#### Required work
In how many lines of the data below does the word "semaphore" appear? Reply with the number and nothing more.

#### Stored items
= Beginning of Section =

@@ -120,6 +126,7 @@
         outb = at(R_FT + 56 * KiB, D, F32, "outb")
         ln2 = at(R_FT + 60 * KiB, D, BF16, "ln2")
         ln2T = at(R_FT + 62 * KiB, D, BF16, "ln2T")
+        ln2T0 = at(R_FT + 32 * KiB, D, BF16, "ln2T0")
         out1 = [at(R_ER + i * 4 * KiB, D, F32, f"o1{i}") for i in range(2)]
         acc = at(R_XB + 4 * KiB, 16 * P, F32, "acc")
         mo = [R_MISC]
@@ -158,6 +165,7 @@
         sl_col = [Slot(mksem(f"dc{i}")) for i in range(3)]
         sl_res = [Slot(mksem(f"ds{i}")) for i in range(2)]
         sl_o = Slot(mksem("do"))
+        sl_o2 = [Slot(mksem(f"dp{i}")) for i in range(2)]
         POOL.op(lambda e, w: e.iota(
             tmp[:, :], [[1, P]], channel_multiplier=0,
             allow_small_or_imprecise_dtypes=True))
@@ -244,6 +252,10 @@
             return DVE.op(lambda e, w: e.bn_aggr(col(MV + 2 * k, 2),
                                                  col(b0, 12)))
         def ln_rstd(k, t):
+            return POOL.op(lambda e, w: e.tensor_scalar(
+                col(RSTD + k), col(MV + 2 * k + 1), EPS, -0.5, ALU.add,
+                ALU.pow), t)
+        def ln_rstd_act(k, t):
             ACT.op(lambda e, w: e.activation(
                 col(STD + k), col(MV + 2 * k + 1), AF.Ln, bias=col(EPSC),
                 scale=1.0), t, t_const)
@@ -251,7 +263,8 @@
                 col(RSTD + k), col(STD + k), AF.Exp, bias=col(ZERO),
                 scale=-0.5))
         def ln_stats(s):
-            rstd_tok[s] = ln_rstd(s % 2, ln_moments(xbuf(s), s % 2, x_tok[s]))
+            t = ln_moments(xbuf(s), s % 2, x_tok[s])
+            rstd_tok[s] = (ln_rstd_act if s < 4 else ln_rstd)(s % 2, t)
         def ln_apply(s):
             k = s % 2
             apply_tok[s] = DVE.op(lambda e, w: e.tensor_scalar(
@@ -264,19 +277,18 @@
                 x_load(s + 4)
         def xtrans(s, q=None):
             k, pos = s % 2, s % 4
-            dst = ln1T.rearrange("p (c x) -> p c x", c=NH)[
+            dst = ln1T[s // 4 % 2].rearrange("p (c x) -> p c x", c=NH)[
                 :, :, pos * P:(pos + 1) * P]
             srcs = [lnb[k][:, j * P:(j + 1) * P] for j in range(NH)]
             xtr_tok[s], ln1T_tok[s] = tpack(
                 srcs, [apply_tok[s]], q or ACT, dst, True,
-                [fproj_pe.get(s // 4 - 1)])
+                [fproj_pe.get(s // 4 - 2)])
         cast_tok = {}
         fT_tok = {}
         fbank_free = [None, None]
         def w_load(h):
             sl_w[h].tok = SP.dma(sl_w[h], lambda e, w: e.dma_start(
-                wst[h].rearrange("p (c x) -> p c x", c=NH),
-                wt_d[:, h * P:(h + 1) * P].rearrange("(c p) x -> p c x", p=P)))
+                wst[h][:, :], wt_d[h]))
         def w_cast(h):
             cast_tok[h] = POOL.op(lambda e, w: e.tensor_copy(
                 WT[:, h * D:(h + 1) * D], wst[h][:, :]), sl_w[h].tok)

= End of Section =
= Beginning of Section =

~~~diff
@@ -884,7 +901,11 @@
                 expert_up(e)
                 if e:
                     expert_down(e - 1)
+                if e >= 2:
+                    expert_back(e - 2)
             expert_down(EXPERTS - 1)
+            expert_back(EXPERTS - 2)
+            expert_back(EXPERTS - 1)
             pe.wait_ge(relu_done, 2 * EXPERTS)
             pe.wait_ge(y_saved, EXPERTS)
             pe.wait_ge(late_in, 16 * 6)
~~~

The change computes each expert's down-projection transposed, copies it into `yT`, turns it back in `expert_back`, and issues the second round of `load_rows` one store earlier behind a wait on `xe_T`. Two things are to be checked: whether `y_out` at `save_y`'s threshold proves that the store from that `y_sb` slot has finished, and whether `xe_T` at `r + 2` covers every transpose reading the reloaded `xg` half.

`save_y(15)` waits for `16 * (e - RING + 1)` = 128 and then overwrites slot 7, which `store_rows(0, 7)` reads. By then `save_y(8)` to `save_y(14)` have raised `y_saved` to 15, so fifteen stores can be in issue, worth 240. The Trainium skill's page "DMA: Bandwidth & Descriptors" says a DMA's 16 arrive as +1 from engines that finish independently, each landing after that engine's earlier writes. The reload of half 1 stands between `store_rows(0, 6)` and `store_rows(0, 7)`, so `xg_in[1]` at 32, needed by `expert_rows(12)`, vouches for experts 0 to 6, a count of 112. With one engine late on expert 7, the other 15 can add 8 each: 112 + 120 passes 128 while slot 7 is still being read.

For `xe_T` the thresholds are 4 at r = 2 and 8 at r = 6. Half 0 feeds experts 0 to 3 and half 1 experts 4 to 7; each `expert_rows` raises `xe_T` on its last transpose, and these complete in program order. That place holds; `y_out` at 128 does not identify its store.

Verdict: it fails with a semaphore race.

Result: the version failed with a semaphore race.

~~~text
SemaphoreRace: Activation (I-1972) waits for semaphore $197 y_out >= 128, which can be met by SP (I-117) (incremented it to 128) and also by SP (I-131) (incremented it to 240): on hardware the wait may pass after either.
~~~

= End of Section =

#### Result of the task
3